Why David Cameron’s ambassador to Israel swapped politics for London Zoo

“I haven’t been personally scared, or scared for my family, but I have been a bit chilled by the shift in the window of acceptable debate. It’s a sad part of the Jewish historical memory that environments and countries that had been thought to be benign and safe can turn quite quickly,” he says, speaking slowly and carefully. “There is a natural and understandable sensitivity there. If anything, I have probably gone the other way, having seen my parents be so sensitive to it, but there are definitely trends that worry me.” 

You can understand why Gould might have wanted a break from politics, having moved from Israel back to Whitehall, then to NHSX, a government unit intended to help digitise NHS England, in 2019. The pandemic hit less than a year later, meaning Gould’s unit hurriedly created the contact-tracing app that was later replaced by an Apple/Google alternative. 

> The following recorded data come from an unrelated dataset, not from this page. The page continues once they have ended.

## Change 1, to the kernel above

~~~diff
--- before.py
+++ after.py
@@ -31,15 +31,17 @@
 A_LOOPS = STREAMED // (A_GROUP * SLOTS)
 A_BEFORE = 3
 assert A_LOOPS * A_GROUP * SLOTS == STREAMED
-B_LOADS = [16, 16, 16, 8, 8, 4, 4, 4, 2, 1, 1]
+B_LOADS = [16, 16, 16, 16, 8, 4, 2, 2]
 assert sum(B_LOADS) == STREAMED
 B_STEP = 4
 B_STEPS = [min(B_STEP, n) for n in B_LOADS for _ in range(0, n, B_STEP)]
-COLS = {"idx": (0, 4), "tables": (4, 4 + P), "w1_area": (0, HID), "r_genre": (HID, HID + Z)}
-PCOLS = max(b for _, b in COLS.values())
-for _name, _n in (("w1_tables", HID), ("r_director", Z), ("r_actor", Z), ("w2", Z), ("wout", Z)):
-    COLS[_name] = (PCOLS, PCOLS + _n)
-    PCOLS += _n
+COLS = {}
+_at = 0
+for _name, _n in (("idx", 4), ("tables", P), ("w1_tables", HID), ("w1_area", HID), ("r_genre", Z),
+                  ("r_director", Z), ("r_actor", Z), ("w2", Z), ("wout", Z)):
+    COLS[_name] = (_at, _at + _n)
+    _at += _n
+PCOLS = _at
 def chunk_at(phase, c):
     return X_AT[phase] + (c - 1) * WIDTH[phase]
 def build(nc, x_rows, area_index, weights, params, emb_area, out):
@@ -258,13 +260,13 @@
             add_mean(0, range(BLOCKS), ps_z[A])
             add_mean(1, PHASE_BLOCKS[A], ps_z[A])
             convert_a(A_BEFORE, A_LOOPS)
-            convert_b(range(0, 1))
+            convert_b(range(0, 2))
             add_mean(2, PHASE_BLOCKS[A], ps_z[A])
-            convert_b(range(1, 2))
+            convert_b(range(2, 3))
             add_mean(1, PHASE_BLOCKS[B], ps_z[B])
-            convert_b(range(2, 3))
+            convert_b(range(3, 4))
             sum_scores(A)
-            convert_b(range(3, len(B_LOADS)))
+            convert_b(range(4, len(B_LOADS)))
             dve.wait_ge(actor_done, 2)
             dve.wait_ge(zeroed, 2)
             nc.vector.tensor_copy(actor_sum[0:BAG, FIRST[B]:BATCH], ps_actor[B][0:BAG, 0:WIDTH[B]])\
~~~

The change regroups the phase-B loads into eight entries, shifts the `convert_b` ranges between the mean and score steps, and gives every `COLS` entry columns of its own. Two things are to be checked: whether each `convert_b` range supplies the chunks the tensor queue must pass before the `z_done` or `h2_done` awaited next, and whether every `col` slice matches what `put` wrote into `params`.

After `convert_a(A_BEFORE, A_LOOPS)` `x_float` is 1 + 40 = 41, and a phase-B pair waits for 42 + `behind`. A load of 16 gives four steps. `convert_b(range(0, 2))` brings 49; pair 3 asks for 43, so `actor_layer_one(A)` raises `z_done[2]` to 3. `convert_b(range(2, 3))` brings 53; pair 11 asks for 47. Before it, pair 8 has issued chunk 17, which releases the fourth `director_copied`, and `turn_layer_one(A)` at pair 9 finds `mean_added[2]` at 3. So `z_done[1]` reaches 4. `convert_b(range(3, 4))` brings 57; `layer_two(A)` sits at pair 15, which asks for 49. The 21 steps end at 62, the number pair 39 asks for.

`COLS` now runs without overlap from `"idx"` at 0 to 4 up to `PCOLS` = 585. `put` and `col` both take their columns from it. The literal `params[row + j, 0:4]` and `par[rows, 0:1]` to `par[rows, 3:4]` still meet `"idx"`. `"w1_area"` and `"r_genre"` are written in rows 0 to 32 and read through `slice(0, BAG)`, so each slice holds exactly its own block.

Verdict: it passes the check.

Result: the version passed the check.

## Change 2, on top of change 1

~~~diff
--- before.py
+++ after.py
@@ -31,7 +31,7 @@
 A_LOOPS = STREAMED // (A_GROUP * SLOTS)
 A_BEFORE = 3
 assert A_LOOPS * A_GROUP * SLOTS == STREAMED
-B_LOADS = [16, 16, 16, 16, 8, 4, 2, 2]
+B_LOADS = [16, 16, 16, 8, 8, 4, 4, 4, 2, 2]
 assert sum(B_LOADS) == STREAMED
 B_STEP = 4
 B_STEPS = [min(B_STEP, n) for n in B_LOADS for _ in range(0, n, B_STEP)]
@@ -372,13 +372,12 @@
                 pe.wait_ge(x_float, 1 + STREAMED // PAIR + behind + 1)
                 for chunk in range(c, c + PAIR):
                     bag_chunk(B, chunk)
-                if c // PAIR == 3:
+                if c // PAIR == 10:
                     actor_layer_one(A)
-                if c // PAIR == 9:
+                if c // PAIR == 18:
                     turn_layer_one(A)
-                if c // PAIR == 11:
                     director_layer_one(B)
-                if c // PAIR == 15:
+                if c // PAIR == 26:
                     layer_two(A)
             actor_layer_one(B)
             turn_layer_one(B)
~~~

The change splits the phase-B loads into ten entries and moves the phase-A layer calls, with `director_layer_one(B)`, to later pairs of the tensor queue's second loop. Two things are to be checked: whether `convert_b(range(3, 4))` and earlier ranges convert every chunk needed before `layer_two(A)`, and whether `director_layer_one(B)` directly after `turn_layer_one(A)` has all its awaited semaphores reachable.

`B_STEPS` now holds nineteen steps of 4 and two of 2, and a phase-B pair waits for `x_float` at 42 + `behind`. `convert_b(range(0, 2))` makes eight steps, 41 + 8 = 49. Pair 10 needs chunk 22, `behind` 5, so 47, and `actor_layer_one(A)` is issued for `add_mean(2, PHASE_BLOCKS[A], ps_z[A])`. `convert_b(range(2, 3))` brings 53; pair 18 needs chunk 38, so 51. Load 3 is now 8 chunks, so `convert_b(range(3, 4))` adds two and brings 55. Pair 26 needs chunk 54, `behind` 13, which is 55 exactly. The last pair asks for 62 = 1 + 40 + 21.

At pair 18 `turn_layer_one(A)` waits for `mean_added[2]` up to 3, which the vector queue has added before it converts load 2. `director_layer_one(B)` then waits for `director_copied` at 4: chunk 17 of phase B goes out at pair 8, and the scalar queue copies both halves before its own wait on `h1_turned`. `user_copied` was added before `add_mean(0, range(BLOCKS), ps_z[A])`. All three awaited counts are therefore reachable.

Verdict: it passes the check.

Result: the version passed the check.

“I found [that] trying to do really difficult things under immense pressure with a massive spotlight of public, internet, media and parliamentary scrutiny was really difficult,” he says of that time. Politics is tougher than it was in Cook’s day, he reckons. Or even in the time of George Osborne, a school friend and now neighbour in Somerset. 

“I think it’s harder to be a public figure now. The respect has gone down. The suspicion and the scrutiny has [increased]. Back then you needed a thick skin, but now you have to be a pretty strong character to survive the presumption of ill intent and constant searching for evidence of wrongdoing. And the constant knowledge that at any point somebody might pour a bucket of ordure over your head.” 

There are plenty of buckets of ordure around the zoo, though. Bahnu is still roaring. The spider monkeys are still being absolute monkeys. Gould’s daughters used to take no interest in his work, “other than hearing daddy giving a speech outside their bedroom window”, but “they think this is amazing, and they’re really quite proud”. 

He stays in London for much of the week, working with animals, then travels back to Somerset for the weekend, where he… “works with animals, yes,” he says, smiling. “I was in Exmoor this weekend riding, then mucked out the chickens, then groomed the dogs. But it’s lovely, being outdoors and with animals, feeling like we’re doing something worthwhile.”

Days after the attacks in Israel on October 7, Gould sent a memo to all staff at ZSL to offer some comfort and leadership – especially for employees who live nearby in north London. “There is in Judaism a concept called tikkun olam ­– repairing the world. It’s a lovely notion ­– the duty [being] on all of us to help repair the damage that we have collectively wrought. One of the great rabbis taught [that] we are not required to complete the work, but neither are we free to desist from it,” Gould wrote. “It’s long felt to me that this is a compelling way of describing what we at ZSL do.” 

Presumably it’s a job for life, then. “I don’t want to say forever, but I can’t see anything I’d rather be doing,” he says. Animals, I suppose, are easier to deal with than humans. He laughs. “It depends which humans…” 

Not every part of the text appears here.